Martin se glissa donc dans le couloir en veillant à ce qu’il ferme bien la porte. Alors, il se saisit du passe partout et se téléporta au Royaume de la Pureté.
Martin arriva dans l’immense salle de diamant, qui paraissait quelque peu mais visiblement plus vivante, même si l’on n’en savait pas trop pourquoi. Peut-être parce qu’Adiamanta, qui attendait au milieu de la salle semblait enchantée, elle affichait sur son visage un sourire radieux. Martin ne l’avait jamais vu ainsi, la gaieté que la femme exprimait n’était même incomparable à la dernière fois.
- Bonjour Martin, dit-elle allègrement.
- Bonjour madame…pourrais-je savoir ce qui vous met de si bonne humeur ? s’osa-t-il enfin.
Elle le dévisagea en souriant avec de belles dents étonnement blanches et éclatantes.
- A présent, je peux te le dire, car la tristesse a laissé place à la joie dans mon cœur. Te souviens tu, Martin, ce que je t’avais dit après ton épreuve du destin… ?
Martin réfléchit quelques secondes en silence.
- La prédiction que Cristèle vous a donné ?
- Oui c’est cela.
Elle joignit ses mains au niveau de son ventre et s’approcha lentement de Martin, faisant à peine bouger sa belle robe blanche et scintillante.
- Je t’avais dit que j’avais dû, il y a quinze de cela, me séparer de la chose qui était la plus précieuse pour moi, car, si elle tombait du mauvais côté, il y aurait de graves conséquences. J’ai dû donc me rendre à l’évidence, et la mettre sous la garde de villageois du Royaume des Pierres qui se portaient volontaires. Cette séparation m’a été fatale, je suis tombée en grande dépression durant plusieurs années… C’est même à cause de moi qu’est dû la division des pouvoirs par les reines, ayant fait éclater une violente dispute un jour où j’étais vraiment très mal au fond de moi-même, un jour où l’on en veut à tout le monde entier…

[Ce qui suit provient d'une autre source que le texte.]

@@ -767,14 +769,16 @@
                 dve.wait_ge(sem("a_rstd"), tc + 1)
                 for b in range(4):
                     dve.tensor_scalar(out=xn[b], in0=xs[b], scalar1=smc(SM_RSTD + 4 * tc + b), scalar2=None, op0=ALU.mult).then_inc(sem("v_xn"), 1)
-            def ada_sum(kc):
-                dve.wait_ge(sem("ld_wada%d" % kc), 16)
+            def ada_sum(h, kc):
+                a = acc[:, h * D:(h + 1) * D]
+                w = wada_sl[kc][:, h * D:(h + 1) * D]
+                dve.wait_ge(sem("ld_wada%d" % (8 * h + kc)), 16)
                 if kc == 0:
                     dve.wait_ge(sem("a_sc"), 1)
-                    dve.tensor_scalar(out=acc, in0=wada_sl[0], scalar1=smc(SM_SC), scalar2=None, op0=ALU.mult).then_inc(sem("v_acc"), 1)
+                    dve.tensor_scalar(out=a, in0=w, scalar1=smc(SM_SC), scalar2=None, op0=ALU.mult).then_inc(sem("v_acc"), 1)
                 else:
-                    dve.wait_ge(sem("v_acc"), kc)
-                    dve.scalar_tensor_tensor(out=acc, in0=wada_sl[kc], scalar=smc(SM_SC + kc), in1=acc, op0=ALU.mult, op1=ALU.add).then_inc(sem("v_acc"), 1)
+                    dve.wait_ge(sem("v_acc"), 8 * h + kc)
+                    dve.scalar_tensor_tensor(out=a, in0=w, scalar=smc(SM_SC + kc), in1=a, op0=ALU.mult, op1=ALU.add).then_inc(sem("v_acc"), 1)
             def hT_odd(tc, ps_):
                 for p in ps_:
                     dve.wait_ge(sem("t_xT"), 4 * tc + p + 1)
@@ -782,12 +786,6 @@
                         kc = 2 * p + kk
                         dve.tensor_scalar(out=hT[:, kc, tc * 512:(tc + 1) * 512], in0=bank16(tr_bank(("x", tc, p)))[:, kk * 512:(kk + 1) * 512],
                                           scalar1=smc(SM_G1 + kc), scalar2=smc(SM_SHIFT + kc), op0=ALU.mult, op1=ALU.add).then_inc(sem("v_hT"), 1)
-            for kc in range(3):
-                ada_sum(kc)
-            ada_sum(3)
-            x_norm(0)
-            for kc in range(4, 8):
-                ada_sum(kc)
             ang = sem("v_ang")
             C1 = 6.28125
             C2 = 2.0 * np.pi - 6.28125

Martin regarda ses pieds, son cœur compatissait la douleur qu’avait subit Adiamanta.
- Je connais cet état, dit il, on se demande qu’est ce que l’on fait sur la Terre, on a envie d’errer dans le néant pour l’éternité, un repos que l’on voudrait que l’on ne le dérange pas.
- C’est exactement ça…
Le jeune releva la tête lentement, le regard fixé sur le visage radieux de la reine de la pureté.

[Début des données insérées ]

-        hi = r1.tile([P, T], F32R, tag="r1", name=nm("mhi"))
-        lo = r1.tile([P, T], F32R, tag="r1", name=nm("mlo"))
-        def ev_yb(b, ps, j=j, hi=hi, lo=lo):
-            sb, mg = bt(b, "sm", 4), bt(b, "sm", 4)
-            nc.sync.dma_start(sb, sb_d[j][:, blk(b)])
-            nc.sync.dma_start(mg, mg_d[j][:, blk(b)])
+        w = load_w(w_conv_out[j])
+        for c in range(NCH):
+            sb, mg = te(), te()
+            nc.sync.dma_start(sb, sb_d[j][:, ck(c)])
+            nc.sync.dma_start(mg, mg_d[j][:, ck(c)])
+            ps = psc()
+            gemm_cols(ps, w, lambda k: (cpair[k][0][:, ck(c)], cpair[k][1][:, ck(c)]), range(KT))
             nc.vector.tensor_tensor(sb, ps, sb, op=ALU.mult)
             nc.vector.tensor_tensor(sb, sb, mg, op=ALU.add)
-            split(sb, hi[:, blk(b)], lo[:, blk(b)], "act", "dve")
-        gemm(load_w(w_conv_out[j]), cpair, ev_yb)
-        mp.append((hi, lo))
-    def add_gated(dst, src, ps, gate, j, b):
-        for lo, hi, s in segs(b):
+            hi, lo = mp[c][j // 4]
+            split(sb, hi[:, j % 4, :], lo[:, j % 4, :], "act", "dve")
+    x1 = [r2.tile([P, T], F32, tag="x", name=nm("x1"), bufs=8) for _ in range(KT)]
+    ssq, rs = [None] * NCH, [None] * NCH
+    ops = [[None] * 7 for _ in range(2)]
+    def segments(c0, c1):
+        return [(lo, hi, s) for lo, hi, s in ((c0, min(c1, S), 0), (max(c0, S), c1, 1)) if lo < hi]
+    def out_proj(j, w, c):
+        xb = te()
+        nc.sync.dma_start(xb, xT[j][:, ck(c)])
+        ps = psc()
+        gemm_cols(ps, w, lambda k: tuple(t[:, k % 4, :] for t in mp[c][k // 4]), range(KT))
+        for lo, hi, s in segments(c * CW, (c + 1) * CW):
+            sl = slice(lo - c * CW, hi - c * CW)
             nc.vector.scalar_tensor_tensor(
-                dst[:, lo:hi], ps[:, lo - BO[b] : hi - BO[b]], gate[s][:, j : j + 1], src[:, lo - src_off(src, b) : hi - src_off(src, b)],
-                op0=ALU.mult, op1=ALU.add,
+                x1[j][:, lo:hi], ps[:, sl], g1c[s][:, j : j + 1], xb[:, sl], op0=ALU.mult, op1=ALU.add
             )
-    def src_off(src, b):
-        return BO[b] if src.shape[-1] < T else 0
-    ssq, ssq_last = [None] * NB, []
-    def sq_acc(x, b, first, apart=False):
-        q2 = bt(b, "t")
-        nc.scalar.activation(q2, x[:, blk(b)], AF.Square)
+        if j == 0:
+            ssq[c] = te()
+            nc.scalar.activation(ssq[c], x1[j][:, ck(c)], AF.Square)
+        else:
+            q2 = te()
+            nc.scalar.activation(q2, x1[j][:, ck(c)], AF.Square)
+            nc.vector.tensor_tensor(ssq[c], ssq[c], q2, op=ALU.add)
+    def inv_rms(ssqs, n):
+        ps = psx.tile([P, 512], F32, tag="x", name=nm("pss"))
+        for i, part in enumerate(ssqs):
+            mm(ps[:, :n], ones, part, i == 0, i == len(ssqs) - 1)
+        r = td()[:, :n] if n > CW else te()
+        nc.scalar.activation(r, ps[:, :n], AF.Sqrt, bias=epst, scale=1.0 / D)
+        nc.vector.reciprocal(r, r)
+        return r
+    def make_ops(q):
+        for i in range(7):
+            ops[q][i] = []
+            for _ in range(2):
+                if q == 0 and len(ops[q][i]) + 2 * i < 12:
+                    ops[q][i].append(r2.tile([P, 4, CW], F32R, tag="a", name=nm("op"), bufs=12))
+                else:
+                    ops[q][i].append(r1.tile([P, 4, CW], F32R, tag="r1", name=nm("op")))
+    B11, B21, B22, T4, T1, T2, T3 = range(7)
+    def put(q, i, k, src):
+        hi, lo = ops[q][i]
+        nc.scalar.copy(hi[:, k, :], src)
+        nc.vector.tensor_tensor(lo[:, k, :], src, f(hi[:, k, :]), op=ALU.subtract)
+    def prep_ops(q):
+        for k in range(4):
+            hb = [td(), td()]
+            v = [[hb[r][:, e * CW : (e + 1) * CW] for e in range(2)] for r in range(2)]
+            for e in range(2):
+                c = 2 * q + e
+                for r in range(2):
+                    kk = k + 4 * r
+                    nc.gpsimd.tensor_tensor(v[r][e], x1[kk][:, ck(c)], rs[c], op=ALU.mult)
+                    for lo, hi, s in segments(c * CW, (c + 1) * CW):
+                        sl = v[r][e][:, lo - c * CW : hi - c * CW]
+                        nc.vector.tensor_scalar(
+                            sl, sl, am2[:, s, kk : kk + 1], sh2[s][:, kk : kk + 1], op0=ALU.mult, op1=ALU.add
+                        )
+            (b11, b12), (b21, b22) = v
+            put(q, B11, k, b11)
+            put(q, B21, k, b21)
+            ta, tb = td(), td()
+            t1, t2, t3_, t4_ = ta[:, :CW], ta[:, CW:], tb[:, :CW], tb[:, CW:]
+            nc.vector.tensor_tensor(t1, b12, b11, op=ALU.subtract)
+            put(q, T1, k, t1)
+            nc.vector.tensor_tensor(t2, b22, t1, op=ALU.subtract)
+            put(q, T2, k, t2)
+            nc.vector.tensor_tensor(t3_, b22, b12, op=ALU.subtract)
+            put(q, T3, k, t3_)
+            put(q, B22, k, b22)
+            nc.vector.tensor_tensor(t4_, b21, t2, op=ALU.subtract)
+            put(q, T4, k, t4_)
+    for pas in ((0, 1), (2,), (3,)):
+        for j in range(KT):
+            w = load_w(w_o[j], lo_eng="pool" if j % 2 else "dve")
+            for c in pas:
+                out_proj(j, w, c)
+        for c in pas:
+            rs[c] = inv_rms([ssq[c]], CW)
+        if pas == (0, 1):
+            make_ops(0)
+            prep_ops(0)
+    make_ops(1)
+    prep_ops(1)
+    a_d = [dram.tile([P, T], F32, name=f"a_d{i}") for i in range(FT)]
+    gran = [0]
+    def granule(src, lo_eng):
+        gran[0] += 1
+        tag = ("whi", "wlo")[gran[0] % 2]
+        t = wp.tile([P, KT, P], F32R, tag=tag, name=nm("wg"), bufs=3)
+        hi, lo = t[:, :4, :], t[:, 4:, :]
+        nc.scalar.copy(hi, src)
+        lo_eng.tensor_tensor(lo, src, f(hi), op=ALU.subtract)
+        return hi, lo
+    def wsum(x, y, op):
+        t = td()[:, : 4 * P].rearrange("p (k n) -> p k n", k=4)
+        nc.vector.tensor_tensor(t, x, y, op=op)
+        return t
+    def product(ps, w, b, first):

- Et alors ? demanda-t-il.
Adiamanta s’approcha davantage.
- Cette chose m’est revenue…je l’ai retrouvée.
- Mais, intervint Martin, je croyais qu’il y avait un risque qu’elle tombe du mauvais côté ?
- Oh, tu sais…je me fais moins de soucis pour ça…je l’ai retrouvée et c’est pour moi le plus important.

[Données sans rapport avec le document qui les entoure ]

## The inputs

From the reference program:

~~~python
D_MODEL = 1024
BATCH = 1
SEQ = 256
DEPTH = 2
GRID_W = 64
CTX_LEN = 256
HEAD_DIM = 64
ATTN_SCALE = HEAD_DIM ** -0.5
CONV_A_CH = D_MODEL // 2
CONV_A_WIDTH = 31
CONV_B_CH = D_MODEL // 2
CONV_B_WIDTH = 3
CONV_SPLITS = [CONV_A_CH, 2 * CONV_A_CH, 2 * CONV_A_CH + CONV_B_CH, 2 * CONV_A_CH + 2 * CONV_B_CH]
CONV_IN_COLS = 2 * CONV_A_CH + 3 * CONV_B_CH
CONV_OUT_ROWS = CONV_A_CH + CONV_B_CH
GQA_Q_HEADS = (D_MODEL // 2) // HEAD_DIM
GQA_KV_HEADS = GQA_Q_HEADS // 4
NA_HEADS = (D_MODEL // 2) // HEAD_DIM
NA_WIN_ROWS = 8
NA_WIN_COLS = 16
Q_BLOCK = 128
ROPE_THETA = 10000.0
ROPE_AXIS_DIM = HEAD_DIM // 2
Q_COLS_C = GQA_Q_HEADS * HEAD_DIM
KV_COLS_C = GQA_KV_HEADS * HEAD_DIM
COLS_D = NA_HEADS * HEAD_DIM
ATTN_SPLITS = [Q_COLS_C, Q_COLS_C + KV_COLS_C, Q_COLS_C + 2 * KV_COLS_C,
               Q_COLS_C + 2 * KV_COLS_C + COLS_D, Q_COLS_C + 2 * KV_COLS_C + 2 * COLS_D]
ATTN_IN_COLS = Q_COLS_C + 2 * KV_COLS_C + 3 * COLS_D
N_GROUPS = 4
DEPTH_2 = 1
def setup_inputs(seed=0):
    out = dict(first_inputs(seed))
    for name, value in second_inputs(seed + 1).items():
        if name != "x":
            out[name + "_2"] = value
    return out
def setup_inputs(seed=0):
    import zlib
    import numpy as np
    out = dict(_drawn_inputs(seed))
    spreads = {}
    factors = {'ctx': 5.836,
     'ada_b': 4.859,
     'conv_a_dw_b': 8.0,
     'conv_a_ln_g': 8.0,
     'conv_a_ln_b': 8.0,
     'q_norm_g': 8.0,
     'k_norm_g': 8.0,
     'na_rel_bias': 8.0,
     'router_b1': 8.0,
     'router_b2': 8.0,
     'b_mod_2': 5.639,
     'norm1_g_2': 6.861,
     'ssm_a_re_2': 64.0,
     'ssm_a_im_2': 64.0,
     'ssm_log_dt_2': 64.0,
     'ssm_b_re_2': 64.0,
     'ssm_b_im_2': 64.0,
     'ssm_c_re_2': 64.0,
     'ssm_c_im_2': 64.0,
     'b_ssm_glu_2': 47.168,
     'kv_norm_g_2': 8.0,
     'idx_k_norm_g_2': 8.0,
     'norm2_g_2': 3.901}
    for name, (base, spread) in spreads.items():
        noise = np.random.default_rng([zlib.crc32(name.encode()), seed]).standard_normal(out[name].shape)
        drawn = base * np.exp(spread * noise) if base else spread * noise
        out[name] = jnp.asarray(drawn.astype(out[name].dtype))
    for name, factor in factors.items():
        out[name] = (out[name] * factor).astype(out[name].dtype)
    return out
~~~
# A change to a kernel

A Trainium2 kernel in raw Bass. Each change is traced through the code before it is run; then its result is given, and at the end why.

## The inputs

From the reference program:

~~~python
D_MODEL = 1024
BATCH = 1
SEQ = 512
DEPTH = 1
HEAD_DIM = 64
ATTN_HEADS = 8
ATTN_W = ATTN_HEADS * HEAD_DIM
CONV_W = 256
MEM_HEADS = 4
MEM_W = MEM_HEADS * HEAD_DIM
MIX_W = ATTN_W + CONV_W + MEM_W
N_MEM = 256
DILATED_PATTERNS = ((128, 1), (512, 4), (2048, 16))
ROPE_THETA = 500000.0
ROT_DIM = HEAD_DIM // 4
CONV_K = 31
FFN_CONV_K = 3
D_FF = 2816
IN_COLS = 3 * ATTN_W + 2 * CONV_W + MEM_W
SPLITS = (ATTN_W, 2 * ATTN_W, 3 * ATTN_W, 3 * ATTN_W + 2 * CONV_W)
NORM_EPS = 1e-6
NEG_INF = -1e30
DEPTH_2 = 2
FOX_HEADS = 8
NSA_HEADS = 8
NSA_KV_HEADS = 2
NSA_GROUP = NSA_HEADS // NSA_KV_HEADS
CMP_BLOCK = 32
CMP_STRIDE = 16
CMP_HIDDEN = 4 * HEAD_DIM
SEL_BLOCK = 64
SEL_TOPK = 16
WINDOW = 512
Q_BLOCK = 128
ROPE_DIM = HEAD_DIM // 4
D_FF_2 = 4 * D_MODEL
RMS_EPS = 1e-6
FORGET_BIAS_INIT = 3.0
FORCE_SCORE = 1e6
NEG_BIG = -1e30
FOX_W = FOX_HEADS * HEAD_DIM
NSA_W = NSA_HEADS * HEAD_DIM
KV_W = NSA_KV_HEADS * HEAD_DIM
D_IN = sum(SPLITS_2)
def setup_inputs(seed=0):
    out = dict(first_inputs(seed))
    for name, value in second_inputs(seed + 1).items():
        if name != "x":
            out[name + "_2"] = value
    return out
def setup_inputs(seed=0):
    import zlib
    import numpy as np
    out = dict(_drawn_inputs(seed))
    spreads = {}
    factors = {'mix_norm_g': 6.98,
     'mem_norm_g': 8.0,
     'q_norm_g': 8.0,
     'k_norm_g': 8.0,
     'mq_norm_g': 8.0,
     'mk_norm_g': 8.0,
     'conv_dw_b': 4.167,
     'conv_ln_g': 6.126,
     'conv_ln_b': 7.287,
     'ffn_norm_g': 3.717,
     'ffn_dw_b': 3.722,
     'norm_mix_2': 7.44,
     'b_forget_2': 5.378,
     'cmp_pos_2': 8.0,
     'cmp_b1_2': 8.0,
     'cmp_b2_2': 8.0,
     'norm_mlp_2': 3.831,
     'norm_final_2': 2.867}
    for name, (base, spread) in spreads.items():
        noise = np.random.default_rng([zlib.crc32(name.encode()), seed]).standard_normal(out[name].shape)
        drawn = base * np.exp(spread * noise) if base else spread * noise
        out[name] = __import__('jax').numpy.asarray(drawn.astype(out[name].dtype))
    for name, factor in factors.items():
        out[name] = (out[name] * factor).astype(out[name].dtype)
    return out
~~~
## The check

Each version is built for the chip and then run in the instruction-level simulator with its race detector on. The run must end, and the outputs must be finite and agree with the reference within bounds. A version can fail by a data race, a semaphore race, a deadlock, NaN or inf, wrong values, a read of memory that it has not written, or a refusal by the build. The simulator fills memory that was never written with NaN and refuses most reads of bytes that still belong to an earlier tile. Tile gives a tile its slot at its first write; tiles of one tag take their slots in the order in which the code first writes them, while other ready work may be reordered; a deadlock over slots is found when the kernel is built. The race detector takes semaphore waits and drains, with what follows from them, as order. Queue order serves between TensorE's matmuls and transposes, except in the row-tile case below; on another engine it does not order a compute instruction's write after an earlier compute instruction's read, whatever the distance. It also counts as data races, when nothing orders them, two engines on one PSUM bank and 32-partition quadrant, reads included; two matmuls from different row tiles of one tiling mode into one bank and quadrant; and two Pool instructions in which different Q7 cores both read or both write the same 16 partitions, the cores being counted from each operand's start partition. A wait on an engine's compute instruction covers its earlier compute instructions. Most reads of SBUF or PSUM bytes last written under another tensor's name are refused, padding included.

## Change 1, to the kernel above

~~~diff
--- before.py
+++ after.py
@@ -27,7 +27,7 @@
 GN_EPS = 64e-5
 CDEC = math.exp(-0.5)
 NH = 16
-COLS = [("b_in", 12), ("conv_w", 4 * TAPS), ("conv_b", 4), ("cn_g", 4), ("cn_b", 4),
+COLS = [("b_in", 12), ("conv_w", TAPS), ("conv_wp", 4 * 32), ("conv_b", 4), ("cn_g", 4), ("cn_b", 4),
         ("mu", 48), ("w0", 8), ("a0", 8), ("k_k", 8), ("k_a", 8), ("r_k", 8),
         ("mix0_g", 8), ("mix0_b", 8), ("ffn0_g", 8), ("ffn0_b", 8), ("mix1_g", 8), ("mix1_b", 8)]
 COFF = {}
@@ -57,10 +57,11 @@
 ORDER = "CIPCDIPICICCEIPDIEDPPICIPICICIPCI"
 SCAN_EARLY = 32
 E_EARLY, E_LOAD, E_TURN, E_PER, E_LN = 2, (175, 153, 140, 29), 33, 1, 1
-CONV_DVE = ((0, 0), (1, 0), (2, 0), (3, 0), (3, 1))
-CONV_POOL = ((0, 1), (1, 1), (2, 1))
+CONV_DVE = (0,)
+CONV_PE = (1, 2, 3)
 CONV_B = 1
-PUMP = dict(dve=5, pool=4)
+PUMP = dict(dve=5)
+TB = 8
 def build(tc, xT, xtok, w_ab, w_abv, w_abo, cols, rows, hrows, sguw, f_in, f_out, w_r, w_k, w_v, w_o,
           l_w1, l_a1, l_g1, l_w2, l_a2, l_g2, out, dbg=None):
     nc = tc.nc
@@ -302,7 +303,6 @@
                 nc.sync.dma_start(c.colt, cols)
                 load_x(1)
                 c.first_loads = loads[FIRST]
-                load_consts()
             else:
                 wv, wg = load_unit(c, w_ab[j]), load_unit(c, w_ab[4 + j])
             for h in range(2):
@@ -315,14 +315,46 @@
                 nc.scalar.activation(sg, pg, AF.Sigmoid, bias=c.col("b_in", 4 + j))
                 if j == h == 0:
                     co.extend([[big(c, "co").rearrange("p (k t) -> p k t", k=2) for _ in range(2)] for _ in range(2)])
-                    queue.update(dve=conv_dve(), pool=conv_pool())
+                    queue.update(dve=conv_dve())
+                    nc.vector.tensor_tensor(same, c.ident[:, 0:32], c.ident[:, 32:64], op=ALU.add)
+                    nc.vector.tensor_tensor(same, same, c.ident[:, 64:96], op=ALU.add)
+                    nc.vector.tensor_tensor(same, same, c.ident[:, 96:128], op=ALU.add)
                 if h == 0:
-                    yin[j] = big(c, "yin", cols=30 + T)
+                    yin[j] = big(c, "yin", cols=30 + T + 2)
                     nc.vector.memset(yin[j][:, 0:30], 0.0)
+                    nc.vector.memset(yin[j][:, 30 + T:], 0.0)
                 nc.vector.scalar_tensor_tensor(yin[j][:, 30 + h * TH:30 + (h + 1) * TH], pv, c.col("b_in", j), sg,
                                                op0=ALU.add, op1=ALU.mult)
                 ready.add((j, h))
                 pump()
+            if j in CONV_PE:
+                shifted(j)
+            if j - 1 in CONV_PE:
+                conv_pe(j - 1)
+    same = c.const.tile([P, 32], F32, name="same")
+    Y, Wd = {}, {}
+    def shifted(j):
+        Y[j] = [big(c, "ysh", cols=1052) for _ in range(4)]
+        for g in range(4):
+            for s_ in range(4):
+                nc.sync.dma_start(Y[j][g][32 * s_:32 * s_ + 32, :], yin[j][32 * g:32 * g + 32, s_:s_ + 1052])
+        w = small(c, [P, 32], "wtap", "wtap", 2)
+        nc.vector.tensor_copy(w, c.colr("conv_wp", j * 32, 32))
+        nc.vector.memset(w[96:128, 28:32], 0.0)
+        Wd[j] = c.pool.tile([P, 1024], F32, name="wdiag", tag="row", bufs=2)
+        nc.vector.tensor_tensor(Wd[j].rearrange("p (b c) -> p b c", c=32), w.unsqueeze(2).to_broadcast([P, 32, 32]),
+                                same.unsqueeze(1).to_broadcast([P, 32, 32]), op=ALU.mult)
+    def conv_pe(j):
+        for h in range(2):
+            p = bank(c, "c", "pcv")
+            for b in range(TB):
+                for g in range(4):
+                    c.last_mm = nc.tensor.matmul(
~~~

Martin baissa la tête, car il était toujours déprimé. Il soupira.
- Je suis aussi heureux que vous alors…
- Qui est ce, mère ?
Soudainement, Martin releva la tête, et eut un hoquet de surprise. Il crut un moment rêver. Restant planté là, tellement fut il étonné, son regard fixé devant lui, il n’arriva qu’à prononcer un haut très haut d’un air abasourdi :
- Virginie ?!!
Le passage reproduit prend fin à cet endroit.